Newer welding machines with AC balance controls allow you to fine-tune the current depending on the thickness of the material, weld penetration, and desired cleaning area, which will affect the bead profile and the appearance of the weld itself.
With AC, not only is energy in the form of heat directed from the torch to the workpiece, it also returns to the torch. The thicker the material or the longer the bead, the more energy is returned and the hotter the torch is going to get.
An air-cooled torch works just fine on thin sheet and for short runs. A water-cooled GTAW torch operates cooler in your hand even if you are running upwards of 500 amps, depending on the torch. In other words, you won’t have to keep putting your torch down.
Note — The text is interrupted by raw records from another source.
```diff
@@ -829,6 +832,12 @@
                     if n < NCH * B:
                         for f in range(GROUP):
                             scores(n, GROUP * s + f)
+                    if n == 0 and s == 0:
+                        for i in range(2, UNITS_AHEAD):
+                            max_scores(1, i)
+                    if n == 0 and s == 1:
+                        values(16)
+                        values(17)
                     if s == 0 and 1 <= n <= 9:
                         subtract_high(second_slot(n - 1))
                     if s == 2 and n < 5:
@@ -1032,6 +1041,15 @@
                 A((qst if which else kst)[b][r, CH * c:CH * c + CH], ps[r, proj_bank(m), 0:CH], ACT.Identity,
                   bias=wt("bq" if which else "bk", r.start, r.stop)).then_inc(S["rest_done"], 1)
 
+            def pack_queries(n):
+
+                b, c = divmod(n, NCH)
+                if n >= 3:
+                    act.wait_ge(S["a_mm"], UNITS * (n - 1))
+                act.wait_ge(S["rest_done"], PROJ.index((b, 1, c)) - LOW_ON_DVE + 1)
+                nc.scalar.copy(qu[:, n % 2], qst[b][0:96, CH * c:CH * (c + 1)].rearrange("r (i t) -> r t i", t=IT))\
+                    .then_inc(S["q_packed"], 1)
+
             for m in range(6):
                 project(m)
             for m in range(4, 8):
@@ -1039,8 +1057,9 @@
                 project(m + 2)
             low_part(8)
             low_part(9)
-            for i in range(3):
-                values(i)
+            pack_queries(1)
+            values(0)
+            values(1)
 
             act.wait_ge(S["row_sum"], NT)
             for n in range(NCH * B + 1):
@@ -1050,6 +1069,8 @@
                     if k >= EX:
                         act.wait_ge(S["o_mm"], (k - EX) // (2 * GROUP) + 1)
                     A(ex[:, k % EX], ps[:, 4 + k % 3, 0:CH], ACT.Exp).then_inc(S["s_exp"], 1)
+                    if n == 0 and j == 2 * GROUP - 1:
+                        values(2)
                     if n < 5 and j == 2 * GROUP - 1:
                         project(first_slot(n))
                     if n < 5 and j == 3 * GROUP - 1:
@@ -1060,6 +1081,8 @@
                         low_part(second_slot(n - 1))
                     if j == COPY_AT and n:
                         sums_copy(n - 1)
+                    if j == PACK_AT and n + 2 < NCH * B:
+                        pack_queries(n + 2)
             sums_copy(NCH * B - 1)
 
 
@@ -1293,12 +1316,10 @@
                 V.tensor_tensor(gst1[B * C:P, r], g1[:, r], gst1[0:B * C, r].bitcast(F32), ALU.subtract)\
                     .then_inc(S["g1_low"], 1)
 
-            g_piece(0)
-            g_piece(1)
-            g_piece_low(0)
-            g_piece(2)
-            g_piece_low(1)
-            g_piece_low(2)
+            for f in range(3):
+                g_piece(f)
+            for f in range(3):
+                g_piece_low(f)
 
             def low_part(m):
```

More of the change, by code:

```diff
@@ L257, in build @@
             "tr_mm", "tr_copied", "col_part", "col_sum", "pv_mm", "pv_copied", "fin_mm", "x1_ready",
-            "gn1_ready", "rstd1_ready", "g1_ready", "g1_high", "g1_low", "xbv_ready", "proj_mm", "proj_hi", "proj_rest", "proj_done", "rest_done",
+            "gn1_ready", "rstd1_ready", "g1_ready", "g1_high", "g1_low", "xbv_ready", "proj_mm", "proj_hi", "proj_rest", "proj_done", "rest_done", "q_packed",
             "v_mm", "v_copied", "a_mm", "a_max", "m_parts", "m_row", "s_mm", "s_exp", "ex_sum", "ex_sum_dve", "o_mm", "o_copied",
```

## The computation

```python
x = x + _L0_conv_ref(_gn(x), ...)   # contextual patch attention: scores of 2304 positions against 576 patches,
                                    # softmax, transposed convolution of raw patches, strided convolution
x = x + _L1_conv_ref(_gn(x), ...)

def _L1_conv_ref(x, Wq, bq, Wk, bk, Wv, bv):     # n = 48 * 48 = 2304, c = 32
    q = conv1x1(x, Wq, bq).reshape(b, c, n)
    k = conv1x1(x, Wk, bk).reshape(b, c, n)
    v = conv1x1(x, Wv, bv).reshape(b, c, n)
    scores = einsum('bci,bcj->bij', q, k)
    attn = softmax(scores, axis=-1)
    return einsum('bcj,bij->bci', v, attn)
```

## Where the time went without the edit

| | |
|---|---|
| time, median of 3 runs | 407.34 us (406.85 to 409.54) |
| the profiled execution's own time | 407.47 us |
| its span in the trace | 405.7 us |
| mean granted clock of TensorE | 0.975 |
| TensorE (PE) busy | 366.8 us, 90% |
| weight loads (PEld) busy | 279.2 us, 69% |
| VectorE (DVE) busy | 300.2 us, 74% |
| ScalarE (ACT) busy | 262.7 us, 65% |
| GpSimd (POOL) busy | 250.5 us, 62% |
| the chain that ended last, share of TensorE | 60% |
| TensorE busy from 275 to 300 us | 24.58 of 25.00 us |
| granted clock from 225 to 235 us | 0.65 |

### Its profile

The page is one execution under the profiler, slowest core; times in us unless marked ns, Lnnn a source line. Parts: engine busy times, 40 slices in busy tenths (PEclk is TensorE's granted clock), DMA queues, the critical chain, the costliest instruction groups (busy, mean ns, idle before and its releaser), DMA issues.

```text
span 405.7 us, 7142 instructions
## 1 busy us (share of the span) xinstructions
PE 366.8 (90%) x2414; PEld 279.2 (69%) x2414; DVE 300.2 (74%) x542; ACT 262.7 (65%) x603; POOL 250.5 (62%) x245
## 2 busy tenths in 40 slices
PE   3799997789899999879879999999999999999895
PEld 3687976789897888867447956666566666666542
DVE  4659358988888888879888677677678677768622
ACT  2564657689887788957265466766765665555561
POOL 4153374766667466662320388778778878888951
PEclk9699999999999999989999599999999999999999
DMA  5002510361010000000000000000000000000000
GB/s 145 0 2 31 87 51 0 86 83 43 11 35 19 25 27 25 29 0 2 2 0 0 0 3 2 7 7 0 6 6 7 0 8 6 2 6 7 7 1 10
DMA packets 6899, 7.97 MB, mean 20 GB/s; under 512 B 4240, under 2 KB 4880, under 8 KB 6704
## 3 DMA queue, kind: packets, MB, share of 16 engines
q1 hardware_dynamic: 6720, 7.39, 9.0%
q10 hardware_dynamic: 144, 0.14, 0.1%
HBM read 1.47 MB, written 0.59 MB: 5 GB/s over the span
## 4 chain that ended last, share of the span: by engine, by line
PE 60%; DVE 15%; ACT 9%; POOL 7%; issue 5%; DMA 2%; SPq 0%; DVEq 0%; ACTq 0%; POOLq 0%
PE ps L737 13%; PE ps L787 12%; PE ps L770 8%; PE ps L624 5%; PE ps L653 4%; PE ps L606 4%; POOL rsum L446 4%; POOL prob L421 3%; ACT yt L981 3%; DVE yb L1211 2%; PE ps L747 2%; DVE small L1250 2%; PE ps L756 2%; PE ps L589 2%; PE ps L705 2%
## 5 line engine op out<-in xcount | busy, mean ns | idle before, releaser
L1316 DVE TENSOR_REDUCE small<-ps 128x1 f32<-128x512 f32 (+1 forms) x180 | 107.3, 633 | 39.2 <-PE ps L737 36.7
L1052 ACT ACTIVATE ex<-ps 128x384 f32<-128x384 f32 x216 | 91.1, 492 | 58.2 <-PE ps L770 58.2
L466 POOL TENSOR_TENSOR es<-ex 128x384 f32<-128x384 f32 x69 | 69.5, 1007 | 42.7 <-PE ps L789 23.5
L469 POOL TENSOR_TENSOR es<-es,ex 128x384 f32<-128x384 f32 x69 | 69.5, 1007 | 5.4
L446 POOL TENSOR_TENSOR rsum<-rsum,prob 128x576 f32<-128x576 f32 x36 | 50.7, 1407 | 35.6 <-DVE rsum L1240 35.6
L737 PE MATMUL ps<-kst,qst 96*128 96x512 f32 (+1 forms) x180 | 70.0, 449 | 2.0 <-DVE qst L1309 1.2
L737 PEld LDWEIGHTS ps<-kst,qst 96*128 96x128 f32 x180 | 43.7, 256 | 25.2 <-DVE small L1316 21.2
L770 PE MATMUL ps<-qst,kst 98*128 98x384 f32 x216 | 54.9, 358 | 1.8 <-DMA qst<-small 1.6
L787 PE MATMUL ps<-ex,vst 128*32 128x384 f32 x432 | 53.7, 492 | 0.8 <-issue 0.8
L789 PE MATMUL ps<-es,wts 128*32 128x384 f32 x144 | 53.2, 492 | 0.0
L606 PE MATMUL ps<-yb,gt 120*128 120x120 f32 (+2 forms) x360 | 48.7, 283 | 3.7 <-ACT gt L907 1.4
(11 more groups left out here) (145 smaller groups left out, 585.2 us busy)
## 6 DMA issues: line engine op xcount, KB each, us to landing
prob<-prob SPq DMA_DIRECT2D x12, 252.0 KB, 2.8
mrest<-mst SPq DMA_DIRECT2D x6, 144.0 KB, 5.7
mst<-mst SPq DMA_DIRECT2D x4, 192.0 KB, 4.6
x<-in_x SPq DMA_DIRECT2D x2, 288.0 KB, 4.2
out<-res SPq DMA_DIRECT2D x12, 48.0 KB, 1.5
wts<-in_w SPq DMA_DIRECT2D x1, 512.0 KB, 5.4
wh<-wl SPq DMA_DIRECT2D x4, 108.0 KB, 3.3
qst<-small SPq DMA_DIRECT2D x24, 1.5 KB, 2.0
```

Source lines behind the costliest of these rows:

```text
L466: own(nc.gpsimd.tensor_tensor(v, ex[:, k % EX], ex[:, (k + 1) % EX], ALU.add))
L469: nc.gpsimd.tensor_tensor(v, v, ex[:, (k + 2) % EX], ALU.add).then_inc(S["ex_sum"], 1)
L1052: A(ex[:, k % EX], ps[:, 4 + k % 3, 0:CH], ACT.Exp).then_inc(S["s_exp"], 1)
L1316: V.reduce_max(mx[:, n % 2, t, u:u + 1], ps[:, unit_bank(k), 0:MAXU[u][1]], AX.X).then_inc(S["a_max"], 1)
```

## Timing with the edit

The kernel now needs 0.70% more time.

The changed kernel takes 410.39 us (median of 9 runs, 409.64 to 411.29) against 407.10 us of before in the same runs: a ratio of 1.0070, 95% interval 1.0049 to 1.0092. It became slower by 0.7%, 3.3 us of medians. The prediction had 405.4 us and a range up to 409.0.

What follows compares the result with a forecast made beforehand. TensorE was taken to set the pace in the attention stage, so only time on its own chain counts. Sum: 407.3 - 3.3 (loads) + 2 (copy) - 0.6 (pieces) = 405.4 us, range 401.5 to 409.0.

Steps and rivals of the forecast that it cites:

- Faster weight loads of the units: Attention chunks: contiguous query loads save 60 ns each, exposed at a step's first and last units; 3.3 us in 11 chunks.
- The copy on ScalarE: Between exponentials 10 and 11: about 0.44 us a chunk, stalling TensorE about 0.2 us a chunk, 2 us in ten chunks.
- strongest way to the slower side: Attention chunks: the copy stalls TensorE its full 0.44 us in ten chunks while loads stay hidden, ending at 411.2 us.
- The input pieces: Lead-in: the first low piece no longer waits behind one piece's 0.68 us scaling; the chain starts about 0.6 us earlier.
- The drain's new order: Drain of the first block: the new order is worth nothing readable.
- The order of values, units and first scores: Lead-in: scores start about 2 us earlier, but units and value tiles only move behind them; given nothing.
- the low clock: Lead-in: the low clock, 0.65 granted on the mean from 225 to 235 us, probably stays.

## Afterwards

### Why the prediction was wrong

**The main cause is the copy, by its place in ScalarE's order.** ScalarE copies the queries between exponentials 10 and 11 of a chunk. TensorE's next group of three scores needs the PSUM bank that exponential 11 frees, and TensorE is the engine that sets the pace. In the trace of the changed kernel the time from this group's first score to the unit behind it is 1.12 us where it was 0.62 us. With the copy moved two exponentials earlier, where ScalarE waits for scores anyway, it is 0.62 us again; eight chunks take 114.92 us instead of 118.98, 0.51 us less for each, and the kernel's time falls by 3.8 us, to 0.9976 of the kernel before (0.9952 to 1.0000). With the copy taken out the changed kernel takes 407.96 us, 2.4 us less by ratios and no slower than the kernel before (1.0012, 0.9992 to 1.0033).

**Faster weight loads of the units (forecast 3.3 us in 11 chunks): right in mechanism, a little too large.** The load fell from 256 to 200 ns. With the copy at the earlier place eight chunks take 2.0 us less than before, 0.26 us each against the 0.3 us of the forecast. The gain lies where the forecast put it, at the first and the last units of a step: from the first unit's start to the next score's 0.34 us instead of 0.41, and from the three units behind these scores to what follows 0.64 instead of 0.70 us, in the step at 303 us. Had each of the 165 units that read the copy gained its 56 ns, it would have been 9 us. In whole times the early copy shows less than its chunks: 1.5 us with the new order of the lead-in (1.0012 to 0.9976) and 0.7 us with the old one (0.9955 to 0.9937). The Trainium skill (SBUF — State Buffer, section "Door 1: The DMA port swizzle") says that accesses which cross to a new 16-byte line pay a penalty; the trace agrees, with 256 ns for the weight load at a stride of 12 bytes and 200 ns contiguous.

For the front end of your torch, a gas lens collet body with a No. 8 ½-in. gas lens nozzle is a good setup for most aluminum welding applications. The gas lens provides improved gas coverage, improved torch cooling because of the additional material (better heat transfer) in the gas lens collet body, and increased gas flow over the components (more surface area to dissipate the heat). As a bonus, the improved heat transfer contributes to longer electrode life.
Be sure you invest in a quality GTAW torch. From the copper alloy to the type of Teflon® used to make the gaskets and the silicon rubber used for the torch body, the quality of those materials affects the torch’s ability to handle heat and the lifespan of the torch itself. In addition to material quality, the manufacturing process is also important. Look for a torch manufactured with a high-temperature silver brazing process rather than soldered. Also check that the torch adheres to industry standards for fittings.